Gabriel, kurz Gabe, hatte bisher kein leichtes Leben: Vom eigenen Vater misshandelt haben Maes Großeltern den kleinen Jungen bei sich aufgenommen und ihm so die Möglichkeit auf eine behütete Kindheit gegeben. Mittlerweile ist Gabe Mitte 30 und hat eine gescheiterte Ehe hinter sich. Er wohnt alleine in einer kleinen Wohnung und arbeitet als Zeichner für diverse Zeitschriften und sonstige Unternehmen. Gabe mochte ich von Anfang an sehr gerne. Trotz seiner schwierigen Kindheit ist aus ihm eine beeindruckende Persönlichkeit geworden. Allerdings hat er keine sehr hohe Meinung von sich selbst.

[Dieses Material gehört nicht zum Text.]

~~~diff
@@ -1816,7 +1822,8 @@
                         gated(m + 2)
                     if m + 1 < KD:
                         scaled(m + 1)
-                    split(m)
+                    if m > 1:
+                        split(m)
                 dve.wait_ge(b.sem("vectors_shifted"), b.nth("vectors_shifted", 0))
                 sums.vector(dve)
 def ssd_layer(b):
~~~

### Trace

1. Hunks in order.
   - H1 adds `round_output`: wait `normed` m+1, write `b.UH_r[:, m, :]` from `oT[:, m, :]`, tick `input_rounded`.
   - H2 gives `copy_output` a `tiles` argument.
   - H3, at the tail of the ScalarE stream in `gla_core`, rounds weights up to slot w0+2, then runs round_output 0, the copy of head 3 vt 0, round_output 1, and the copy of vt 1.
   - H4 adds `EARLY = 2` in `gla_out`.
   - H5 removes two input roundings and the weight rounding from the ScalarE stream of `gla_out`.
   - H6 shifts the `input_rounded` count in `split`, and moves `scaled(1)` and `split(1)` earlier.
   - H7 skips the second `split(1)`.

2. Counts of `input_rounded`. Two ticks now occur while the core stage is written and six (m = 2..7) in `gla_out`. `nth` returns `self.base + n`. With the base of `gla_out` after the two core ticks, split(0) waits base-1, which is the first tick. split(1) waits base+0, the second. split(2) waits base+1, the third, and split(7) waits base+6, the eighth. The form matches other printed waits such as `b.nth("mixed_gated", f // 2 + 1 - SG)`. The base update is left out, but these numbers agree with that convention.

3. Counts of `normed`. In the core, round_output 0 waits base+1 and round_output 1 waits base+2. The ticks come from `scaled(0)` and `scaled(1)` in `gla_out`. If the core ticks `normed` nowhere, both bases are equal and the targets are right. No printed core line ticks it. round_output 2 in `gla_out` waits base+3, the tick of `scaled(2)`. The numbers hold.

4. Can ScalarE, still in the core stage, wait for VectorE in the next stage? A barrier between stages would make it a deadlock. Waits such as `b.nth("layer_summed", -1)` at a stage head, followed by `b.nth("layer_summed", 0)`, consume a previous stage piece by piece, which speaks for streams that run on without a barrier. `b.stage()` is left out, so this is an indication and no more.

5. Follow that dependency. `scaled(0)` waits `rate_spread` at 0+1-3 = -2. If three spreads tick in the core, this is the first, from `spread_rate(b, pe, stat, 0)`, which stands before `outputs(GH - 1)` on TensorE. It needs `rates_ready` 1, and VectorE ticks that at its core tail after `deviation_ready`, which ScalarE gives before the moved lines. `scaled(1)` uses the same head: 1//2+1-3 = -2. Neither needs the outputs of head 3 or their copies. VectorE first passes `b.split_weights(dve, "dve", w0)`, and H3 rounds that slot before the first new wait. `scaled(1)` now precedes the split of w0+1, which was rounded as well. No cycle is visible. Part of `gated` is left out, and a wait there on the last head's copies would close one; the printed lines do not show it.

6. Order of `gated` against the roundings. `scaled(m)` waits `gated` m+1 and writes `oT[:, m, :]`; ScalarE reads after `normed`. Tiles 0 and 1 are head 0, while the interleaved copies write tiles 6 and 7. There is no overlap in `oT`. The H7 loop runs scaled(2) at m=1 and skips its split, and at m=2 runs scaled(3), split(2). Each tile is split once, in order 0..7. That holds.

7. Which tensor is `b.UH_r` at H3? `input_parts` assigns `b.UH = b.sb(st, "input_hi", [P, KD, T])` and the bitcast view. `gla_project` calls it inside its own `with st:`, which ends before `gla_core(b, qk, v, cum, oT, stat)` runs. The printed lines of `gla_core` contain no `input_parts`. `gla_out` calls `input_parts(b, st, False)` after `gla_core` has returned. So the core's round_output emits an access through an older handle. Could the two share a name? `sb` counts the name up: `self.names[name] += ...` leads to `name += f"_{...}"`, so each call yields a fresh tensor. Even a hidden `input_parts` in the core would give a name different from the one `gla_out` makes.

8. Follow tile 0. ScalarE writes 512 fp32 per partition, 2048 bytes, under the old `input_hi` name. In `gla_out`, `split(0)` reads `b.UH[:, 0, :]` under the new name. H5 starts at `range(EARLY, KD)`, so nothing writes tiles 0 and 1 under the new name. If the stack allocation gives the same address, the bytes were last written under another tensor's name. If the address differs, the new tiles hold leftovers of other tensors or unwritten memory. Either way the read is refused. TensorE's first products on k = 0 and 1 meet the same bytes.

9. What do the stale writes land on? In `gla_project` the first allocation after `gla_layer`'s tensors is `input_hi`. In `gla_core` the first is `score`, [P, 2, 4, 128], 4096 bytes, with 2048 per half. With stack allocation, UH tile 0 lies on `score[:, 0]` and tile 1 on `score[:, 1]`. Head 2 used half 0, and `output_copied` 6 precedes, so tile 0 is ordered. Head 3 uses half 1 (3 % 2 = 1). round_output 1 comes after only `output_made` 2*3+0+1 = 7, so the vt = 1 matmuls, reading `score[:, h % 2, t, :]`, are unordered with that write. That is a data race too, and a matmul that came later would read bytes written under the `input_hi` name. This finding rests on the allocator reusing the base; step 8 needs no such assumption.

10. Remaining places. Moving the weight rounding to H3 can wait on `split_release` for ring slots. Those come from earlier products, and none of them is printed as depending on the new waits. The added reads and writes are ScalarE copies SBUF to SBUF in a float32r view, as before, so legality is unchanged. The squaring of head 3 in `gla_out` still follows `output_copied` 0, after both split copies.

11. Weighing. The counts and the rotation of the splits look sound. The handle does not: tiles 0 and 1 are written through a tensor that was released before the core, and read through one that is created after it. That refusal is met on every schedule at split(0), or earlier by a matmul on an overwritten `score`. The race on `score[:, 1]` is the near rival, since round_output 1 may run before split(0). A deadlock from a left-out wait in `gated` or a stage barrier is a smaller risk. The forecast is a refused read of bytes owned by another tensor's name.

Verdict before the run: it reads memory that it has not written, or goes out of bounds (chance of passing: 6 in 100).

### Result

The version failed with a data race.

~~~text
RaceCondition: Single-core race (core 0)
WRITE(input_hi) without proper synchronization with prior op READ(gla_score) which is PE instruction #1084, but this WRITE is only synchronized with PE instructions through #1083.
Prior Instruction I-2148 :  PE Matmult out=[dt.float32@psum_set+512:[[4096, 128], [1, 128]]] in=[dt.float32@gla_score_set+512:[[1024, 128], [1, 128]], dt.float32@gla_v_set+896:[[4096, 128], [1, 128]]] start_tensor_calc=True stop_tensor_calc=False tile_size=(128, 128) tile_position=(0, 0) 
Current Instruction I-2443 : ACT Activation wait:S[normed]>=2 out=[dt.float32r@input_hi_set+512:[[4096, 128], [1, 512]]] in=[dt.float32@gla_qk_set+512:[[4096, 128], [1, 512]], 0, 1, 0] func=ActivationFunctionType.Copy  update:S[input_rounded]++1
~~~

Er denkt, er sei nicht gut genug für sie und steht sich und seinem Glück mit dieser Einstellung selbst im Weg.

Die Story
Von der ersten Seite an ist man mitten im Geschehen: Mae ist verzweifelt und will aus der Situation fliehen. Ihr Verhalten kann ich total nachvollziehen, ich denke, ich hätte ähnlich wie sie reagiert.

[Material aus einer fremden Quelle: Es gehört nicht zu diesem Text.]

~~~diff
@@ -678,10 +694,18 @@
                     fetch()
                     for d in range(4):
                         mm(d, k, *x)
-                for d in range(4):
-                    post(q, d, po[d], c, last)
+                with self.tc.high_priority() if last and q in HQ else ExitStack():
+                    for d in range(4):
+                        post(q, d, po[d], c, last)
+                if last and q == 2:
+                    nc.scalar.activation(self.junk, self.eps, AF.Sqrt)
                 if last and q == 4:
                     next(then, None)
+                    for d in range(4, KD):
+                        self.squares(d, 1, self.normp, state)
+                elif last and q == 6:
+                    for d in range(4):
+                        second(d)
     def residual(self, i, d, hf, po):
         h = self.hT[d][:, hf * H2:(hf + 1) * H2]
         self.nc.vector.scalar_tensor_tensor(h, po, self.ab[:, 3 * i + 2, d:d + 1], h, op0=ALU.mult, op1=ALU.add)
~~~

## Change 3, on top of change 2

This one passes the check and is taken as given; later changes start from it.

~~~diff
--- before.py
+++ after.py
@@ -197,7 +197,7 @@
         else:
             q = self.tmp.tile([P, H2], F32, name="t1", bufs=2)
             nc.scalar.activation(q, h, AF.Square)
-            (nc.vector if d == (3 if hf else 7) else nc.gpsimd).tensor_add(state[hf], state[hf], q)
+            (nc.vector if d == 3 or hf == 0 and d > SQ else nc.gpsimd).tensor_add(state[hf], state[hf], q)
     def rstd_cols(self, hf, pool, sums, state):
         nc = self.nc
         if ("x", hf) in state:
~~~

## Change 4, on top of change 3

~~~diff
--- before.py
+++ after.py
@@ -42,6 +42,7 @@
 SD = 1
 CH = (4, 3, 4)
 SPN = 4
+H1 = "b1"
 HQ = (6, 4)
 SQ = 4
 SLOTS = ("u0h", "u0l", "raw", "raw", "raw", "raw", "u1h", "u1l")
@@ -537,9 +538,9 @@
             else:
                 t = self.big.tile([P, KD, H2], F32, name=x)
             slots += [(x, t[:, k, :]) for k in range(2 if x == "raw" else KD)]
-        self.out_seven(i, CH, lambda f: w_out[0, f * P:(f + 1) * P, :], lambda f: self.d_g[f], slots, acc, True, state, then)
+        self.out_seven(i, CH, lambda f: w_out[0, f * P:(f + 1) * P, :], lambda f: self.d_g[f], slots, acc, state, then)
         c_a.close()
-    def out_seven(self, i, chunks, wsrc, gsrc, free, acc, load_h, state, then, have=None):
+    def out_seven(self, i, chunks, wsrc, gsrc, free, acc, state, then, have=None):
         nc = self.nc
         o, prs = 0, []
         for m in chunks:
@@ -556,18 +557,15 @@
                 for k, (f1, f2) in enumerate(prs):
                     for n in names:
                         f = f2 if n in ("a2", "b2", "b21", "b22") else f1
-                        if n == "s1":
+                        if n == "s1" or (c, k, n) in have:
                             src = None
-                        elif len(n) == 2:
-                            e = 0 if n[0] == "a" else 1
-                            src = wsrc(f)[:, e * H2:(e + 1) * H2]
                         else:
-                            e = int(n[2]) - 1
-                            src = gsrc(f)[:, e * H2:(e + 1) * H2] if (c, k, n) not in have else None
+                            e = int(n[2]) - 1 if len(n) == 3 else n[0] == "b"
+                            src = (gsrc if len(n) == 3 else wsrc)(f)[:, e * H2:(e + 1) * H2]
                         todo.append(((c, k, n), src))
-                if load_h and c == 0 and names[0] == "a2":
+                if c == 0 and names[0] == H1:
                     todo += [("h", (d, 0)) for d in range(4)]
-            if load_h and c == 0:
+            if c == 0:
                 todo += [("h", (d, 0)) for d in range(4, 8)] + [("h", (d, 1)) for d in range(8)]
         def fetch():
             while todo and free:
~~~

Toll ist, dass die Kapitel abwechselnd aus Maes, Gabes, Lillys und Georges Sicht geschrieben sind, sodass man von allen etwas mitbekommt und den Überblick über die Handlung nicht verliert. So weiß man außerdem über die Gefühle aller Beteiligten Bescheid und ist allwissend, was ja nicht so oft in Büchern vorkommt. Sehr schöne Abwechslung.
Die Landschaft um das Inn von Maes Großeltern wird toll dargestellt und man wünscht sich direkt dorthin.
Obwohl die Handlung sehr rasant ist, gibt es doch Szenen, in denen innegehalten wird und die sich Zeit nehmen für die jeweiligen Personen. Auch Überraschungen gibt es zuhauf und der Spannungsbogen ist jederzeit vorhanden.

Mein Fazit
Das Buch hat mir sehr gut gefallen. Die Charaktere werden sehr lebendig beschrieben und man kann sich jederzeit in sie hineinversetzen.
Besonders das Ende fand ich sehr schön und berührend und ich mochte es sehr.